Giorgia Meloni durante il discorso d’insediamento alle Camere: chi ha la forza e la volontà di fare impresa, va sostenuto e non vessato. «Già se si riuscisse a raggiungere questo obiettivo, saremmo sulla buona strada», ha commentato il presidente di Confedilizia.

Il pomeriggio è stato aperto da uno stimolante botta e risposta su capitalismo e libertà tra il giornalista e conduttore televisivo Nicola Porro (in videocollegamento) e il prof. Luigi Marco Bassani, storico delle dottrine. E chiuso dalla sessione III, con l’intervento, in particolare, del giurista tedesco Markus C. Kerber, che ha definito l’Unione europea di Bruxelles «un conglomerato di poteri che complotta contro i popoli, un vero flagello, dove in totale mancanza di controllo si sono, per esempio, acquistati vaccini per 71 miliardi», ha sostenuto il prof. Kerber, che ha proposto la soppressione del Parlamento europeo, ente «inutile e dannoso» e proposto un Senato europeo ad elezione diretta.

Nel pomeriggio, in Sala Verdi, spazio per le Sessioni IV e V sulle radici religiose della crisi e sulle profezie di Orwell.

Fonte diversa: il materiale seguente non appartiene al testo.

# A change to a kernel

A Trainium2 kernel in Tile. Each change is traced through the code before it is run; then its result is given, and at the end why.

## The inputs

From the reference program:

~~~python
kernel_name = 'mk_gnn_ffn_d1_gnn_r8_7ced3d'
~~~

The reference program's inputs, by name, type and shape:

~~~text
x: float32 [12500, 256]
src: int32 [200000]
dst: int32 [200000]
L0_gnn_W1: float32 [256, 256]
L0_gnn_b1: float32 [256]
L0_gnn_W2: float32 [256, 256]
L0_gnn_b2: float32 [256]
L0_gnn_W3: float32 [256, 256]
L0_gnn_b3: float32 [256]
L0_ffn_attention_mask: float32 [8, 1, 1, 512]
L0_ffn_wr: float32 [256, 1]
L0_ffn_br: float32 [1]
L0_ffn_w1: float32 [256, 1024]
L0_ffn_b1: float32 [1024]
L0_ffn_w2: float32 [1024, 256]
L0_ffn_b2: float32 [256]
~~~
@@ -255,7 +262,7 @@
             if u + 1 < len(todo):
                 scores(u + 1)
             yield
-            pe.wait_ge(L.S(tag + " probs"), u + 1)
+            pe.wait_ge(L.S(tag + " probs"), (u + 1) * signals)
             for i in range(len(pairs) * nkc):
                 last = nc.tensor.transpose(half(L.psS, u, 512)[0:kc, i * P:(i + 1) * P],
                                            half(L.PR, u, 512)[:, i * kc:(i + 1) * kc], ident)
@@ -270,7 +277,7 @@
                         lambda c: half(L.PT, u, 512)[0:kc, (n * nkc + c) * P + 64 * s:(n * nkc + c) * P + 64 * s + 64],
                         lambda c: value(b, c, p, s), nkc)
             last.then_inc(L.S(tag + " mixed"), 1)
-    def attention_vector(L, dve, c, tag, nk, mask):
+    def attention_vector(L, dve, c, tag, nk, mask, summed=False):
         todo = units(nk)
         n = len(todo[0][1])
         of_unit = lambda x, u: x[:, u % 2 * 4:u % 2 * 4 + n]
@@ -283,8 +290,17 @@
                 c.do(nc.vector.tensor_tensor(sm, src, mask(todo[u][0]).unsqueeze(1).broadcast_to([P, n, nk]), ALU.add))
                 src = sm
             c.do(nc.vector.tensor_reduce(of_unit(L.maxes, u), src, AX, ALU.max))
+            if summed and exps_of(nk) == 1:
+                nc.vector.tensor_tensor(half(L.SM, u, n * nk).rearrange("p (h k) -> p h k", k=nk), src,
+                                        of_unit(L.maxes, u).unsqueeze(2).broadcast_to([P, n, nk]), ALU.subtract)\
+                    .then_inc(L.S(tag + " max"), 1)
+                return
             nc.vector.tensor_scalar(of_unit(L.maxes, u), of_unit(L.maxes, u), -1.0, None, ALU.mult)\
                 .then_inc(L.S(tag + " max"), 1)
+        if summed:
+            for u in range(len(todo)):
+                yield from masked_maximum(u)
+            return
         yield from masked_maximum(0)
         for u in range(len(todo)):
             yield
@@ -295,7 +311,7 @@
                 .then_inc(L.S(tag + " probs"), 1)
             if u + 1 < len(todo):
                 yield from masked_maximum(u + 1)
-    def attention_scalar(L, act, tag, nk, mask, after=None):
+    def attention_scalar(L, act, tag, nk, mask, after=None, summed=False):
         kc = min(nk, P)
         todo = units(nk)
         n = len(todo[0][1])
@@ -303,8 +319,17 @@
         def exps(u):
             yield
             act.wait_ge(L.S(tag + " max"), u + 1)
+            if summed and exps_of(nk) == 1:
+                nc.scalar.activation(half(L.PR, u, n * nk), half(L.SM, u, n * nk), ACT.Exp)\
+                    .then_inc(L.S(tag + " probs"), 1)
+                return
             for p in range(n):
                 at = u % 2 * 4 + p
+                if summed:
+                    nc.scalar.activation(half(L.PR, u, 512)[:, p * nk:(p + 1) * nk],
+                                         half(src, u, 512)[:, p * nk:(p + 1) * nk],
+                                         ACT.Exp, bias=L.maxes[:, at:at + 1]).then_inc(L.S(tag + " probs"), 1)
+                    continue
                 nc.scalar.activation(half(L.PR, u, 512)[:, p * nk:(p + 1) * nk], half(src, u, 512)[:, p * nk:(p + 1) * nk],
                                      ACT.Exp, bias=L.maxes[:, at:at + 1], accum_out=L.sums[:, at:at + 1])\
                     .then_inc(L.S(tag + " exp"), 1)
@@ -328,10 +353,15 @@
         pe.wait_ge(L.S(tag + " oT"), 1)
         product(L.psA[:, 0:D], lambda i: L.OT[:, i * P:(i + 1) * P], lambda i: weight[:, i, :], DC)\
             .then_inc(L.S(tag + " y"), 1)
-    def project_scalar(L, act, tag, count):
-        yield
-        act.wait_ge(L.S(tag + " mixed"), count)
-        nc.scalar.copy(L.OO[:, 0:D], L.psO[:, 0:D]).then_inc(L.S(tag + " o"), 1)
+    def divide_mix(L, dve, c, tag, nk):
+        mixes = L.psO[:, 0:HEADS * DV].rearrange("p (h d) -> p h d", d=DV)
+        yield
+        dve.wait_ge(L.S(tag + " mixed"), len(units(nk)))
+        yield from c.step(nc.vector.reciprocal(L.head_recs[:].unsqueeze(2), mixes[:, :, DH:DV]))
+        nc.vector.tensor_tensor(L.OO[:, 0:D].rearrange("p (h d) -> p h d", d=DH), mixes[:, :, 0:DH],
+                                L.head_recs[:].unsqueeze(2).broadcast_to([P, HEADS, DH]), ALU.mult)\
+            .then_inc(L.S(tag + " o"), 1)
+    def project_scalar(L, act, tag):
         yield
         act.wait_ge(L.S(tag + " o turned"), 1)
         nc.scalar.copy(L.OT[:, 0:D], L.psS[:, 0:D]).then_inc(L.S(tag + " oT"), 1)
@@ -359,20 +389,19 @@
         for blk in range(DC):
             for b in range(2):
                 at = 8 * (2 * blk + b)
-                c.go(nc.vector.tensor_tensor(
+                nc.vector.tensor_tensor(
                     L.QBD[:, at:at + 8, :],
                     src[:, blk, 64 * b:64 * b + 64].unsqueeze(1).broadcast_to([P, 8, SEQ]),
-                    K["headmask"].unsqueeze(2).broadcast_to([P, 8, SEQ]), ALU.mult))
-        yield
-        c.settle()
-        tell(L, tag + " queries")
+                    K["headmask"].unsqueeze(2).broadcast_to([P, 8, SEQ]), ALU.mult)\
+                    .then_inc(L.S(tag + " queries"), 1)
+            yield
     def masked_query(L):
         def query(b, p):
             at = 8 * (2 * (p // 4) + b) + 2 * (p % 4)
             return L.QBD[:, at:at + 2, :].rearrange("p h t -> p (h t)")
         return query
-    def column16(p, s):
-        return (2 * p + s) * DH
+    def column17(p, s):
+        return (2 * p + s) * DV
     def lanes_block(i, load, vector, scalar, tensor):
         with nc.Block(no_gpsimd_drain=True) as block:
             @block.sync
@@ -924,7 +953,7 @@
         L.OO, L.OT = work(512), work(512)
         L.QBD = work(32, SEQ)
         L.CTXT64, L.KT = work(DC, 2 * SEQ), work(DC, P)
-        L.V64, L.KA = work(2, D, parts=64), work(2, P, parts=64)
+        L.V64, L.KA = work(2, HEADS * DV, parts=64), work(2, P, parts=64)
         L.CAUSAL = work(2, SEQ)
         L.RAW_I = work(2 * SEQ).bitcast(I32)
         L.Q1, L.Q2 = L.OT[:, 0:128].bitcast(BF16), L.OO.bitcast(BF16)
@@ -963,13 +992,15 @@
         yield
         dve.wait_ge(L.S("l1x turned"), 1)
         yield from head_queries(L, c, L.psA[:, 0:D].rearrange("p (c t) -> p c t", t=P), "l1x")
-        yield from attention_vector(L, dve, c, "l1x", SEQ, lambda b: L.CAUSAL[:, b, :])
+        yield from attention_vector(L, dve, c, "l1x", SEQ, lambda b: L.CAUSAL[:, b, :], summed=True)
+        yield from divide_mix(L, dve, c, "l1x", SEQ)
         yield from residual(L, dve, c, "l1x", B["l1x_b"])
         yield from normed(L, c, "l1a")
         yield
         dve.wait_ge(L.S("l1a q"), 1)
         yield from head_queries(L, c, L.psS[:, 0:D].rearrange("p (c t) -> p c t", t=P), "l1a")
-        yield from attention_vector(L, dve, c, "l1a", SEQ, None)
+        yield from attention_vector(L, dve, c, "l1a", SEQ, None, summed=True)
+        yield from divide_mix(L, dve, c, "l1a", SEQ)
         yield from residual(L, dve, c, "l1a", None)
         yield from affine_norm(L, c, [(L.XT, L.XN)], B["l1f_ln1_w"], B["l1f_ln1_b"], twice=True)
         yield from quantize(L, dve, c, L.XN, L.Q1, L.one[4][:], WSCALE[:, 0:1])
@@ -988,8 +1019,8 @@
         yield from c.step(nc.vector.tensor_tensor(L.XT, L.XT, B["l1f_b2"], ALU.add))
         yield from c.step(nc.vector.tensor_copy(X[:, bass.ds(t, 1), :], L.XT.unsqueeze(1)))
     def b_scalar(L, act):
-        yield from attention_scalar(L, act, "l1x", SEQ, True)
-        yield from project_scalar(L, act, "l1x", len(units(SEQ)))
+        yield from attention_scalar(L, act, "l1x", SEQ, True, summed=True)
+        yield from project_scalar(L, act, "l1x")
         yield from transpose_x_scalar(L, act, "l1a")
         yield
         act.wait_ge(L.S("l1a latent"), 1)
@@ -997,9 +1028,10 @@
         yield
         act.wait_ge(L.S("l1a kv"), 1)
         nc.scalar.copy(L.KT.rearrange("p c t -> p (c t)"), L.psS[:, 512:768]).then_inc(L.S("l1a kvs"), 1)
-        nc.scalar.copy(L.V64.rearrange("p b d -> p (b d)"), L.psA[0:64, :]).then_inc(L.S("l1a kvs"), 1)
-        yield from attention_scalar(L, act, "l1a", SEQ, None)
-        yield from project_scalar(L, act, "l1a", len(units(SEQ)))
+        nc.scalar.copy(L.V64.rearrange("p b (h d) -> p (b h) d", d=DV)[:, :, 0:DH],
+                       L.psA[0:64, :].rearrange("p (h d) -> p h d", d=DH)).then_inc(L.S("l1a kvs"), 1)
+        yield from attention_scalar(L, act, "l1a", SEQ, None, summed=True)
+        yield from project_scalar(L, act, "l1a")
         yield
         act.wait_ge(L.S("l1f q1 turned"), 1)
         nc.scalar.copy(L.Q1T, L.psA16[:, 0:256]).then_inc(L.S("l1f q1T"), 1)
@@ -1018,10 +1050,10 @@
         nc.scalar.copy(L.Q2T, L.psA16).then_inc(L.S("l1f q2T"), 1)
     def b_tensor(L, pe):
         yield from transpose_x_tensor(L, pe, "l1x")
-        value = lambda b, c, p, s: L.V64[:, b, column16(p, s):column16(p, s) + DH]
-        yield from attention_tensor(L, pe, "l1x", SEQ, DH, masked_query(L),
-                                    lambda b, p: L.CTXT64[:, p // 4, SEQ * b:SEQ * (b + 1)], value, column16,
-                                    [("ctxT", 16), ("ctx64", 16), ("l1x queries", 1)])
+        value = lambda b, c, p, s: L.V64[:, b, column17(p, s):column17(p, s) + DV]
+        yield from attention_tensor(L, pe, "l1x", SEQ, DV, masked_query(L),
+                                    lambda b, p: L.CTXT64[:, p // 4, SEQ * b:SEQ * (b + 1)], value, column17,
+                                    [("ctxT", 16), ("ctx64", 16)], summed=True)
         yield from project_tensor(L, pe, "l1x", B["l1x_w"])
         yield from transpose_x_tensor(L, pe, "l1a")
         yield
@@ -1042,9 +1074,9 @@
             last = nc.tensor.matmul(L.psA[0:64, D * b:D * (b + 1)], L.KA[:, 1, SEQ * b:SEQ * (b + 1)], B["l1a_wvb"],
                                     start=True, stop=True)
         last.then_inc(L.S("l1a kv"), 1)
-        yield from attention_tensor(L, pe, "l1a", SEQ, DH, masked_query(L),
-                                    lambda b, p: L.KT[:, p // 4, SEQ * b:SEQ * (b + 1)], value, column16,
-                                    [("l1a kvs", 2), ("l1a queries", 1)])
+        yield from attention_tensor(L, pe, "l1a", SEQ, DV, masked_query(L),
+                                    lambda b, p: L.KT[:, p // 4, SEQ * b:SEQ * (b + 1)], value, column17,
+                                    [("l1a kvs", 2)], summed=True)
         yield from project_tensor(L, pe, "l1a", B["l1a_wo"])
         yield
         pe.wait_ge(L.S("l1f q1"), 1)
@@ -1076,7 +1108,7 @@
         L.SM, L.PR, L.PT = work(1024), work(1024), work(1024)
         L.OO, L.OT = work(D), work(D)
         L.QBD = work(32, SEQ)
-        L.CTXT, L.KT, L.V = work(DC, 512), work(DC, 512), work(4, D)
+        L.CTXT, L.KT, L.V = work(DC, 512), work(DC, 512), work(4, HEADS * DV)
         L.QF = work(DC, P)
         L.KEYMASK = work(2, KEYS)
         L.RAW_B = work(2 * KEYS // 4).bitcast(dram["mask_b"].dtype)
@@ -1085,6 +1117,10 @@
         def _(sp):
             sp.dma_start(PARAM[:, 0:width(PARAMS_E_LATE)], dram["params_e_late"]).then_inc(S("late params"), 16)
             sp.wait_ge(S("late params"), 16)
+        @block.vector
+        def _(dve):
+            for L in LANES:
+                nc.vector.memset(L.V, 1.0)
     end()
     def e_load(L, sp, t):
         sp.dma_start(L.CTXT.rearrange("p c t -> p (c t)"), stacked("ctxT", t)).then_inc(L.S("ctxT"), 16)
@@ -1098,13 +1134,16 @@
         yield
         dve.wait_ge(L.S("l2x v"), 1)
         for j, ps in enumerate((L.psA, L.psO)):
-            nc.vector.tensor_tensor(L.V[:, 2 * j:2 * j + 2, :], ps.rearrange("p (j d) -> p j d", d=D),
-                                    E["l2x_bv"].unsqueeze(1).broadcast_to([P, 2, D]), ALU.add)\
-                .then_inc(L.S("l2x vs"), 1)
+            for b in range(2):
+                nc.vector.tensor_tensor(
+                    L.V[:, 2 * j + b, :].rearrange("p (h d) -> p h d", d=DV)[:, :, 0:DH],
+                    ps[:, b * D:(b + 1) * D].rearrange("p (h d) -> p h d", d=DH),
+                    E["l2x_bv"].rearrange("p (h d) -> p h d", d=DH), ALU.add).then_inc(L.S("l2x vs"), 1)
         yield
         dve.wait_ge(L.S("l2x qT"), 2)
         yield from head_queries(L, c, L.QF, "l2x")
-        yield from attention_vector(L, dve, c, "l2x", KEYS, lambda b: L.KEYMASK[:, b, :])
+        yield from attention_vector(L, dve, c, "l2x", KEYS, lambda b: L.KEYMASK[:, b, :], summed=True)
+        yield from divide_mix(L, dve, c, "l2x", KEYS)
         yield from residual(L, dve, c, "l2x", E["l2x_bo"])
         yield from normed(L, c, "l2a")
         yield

Durante la pausa un gruppo di partecipanti al Festival, guidati dai Liberali Piacentini, hanno reso omaggio alla Stele contro tutti i totalitarismi eretta al Giardino della libertà. Il professor Lottieri ha ricordato l’origine della stele (voluta dall’avv. Sforza e dai Liberali Piacentini), sottolineando come essa ricordi in particolare il crollo del Muro di Berlino e messo in evidenza come ognuno debba essere vigile ogni giorno di fronte a un mostro, quello totalitario, che può emergere in ogni momento e che minaccia quindi di continuo anche noi.

Domani, domenica 29 gennaio, seconda giornata del Festival, con inizio alle ore 8.30.